Barry Yontz, 58, a sales manager in Rockton, Ill., flew to Southern California for outpatient arthroscopic surgery to repair cartilage in his knee. BridgeHealth arranged the trip. Even after paying for travel and hotel costs for him and his wife, the insurance company “saved almost $3,000” compared with a similar surgery he had the previous year near home, Yontz says.
Nationwide, it’s hard to quantify how many employers are embracing domestic medical travel – or how much money they’re saving, says Paul Keckley, executive director of the Deloitte Center for Health Solutions, who has studied medical travel extensively.
Employers who are going to send patients “hundreds or thousands of miles” for care need to evaluate whether “the outcomes are truly, dramatically better,” says consultant Peter Hayes with Health Care Solutions in Scarborough, Maine, whose clients include employers, drug companies and other industry players.
Most major metropolitan areas have an “outstanding hospital” nearby, says Victor Lazzaro, CEO of BridgeHealth. “Their outcomes are fabulous, and they have excess capacity.”
Domestic travel is “slowly catching on,” says Hayes, whose last job was heading employee benefits for supermarket chain Hannaford Bros. in Scarborough.
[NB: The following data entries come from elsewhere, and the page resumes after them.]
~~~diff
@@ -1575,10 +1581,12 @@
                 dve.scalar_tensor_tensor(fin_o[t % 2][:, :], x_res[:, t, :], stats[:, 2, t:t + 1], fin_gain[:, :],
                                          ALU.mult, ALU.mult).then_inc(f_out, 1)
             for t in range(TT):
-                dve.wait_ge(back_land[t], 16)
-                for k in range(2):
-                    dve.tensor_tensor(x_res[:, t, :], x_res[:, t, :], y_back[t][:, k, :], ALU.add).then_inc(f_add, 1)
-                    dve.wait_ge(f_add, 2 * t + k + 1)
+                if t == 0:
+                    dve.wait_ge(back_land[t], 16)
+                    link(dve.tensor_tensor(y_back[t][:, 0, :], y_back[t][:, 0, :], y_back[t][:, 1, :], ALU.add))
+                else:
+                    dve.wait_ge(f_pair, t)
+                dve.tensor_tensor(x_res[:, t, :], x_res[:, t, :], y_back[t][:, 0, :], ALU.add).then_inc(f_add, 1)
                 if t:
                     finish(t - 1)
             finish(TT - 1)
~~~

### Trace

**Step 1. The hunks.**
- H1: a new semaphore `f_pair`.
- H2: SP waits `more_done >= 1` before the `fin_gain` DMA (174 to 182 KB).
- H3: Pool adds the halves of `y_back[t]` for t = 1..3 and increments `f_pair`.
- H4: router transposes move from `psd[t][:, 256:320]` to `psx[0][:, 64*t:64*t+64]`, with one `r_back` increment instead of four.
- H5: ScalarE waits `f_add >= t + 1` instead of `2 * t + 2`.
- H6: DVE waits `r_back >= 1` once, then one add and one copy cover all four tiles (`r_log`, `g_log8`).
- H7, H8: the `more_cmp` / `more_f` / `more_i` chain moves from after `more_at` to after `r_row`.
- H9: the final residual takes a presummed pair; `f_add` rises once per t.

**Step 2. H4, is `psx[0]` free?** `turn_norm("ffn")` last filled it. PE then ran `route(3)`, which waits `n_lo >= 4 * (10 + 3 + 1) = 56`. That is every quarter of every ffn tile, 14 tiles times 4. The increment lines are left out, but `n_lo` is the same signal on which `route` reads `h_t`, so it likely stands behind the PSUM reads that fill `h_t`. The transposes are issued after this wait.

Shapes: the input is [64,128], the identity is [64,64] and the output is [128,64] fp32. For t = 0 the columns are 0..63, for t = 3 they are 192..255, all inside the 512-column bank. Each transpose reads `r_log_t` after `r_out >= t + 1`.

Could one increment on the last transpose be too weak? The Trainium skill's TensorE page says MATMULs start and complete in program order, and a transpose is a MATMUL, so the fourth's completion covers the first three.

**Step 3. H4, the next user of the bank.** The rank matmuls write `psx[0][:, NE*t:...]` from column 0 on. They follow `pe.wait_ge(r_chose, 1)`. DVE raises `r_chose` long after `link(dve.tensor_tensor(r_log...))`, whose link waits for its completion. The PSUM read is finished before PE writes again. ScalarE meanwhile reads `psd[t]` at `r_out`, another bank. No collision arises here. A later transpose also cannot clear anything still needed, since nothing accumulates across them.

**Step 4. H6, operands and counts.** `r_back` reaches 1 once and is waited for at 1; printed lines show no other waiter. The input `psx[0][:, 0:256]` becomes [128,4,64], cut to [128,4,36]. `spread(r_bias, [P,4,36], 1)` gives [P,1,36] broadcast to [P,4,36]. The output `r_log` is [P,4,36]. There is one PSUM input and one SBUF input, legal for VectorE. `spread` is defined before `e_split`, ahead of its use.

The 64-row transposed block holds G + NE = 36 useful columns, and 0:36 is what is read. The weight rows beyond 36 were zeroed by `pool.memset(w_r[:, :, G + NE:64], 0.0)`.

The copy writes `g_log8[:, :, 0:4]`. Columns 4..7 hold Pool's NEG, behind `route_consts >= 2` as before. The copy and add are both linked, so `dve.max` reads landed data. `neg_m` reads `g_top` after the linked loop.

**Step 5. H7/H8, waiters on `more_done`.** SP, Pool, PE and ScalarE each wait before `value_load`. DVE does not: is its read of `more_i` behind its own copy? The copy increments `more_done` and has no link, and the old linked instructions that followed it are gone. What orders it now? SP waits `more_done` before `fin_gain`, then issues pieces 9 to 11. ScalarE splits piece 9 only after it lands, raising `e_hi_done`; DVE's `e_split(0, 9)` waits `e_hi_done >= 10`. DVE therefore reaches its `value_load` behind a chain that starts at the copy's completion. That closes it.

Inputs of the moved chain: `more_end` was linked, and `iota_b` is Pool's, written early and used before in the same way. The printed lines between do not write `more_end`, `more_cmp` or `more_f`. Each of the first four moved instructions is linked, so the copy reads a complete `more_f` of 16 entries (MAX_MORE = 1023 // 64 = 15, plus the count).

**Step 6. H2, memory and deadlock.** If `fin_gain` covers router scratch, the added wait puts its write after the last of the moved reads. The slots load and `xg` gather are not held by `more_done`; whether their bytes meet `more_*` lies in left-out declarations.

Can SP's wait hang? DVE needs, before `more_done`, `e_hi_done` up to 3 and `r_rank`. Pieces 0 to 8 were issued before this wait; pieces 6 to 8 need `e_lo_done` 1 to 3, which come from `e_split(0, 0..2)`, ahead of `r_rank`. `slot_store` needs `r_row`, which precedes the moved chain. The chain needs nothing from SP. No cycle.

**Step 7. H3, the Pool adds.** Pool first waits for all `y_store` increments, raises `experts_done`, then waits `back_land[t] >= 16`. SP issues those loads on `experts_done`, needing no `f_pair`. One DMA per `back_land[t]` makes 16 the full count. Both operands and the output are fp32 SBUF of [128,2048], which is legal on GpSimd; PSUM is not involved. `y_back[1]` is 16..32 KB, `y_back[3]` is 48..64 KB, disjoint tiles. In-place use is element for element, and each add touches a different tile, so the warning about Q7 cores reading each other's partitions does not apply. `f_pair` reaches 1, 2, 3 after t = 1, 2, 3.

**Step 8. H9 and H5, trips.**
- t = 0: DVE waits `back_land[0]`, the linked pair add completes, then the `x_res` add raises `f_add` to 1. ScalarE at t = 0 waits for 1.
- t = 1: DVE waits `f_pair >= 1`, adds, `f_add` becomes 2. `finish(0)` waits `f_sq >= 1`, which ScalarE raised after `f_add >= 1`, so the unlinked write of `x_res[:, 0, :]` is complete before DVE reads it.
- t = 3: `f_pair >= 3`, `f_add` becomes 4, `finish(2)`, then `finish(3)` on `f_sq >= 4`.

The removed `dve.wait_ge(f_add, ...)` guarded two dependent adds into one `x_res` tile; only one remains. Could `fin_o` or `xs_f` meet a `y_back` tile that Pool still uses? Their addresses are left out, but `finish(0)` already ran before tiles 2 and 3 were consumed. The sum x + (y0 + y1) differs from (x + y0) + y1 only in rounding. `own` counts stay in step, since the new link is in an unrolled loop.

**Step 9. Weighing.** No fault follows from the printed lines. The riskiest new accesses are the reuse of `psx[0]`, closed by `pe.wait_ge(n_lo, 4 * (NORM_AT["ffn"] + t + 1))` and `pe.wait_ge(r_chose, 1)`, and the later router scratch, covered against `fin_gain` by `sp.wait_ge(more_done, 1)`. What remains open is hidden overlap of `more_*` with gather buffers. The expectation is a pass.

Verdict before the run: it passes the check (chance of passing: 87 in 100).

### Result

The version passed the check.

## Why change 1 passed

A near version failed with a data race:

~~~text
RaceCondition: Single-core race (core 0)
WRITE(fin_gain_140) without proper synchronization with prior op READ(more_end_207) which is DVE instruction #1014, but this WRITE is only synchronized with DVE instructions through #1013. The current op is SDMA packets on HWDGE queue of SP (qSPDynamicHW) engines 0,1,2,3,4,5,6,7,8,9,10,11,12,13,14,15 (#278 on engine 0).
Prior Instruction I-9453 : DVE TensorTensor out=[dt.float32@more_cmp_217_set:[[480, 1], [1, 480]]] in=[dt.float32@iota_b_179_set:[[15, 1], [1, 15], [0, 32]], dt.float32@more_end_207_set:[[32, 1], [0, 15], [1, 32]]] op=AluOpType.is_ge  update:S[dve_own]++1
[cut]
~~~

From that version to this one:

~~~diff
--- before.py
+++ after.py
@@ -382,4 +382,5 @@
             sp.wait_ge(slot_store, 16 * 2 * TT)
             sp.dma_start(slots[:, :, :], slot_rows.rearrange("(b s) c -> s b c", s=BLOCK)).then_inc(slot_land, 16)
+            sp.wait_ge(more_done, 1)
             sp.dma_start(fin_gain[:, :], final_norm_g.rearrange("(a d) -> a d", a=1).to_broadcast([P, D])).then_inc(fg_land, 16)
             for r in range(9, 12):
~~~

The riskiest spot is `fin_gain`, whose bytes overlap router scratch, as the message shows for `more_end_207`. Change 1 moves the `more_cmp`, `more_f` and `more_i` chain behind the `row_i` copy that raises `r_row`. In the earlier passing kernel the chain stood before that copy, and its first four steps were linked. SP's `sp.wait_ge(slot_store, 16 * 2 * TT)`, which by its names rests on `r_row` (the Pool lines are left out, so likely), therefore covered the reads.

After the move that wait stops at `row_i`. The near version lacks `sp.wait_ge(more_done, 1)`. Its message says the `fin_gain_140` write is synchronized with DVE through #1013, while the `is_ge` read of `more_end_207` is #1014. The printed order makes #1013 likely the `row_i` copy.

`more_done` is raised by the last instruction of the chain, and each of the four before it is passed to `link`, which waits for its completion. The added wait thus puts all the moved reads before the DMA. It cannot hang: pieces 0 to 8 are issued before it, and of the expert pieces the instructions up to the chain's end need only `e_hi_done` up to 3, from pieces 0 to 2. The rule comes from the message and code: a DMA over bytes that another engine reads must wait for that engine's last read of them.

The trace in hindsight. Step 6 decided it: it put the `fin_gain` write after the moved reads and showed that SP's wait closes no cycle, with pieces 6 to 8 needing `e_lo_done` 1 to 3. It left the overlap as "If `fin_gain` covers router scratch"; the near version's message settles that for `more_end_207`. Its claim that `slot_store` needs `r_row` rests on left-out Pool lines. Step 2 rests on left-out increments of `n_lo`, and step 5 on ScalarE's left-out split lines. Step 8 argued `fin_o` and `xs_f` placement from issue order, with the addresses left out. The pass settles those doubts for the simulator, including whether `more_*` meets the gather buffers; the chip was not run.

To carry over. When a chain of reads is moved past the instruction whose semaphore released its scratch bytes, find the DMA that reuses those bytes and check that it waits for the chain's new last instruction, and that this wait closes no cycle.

Three years ago, the company began offering its 27,000 workers the option of going overseas for some expensive surgeries. No one went because local hospitals lowered their prices in response.
Still, insurers are reluctant to offer travel incentives because “it really angers the (local) provider community” to send patients elsewhere for care, Hayes says.
James Caillouette, co-owner and surgeon at the Newport Orthopedic Institute in Newport Beach, Calif., says doctors and hospitals better get over their anger and embrace the new model. Two years ago, the center began signing flat-rate prices with domestic travel companies.
“That’s where health care is heading,” Caillouette says. “We’re no longer going to be paid piecemeal.”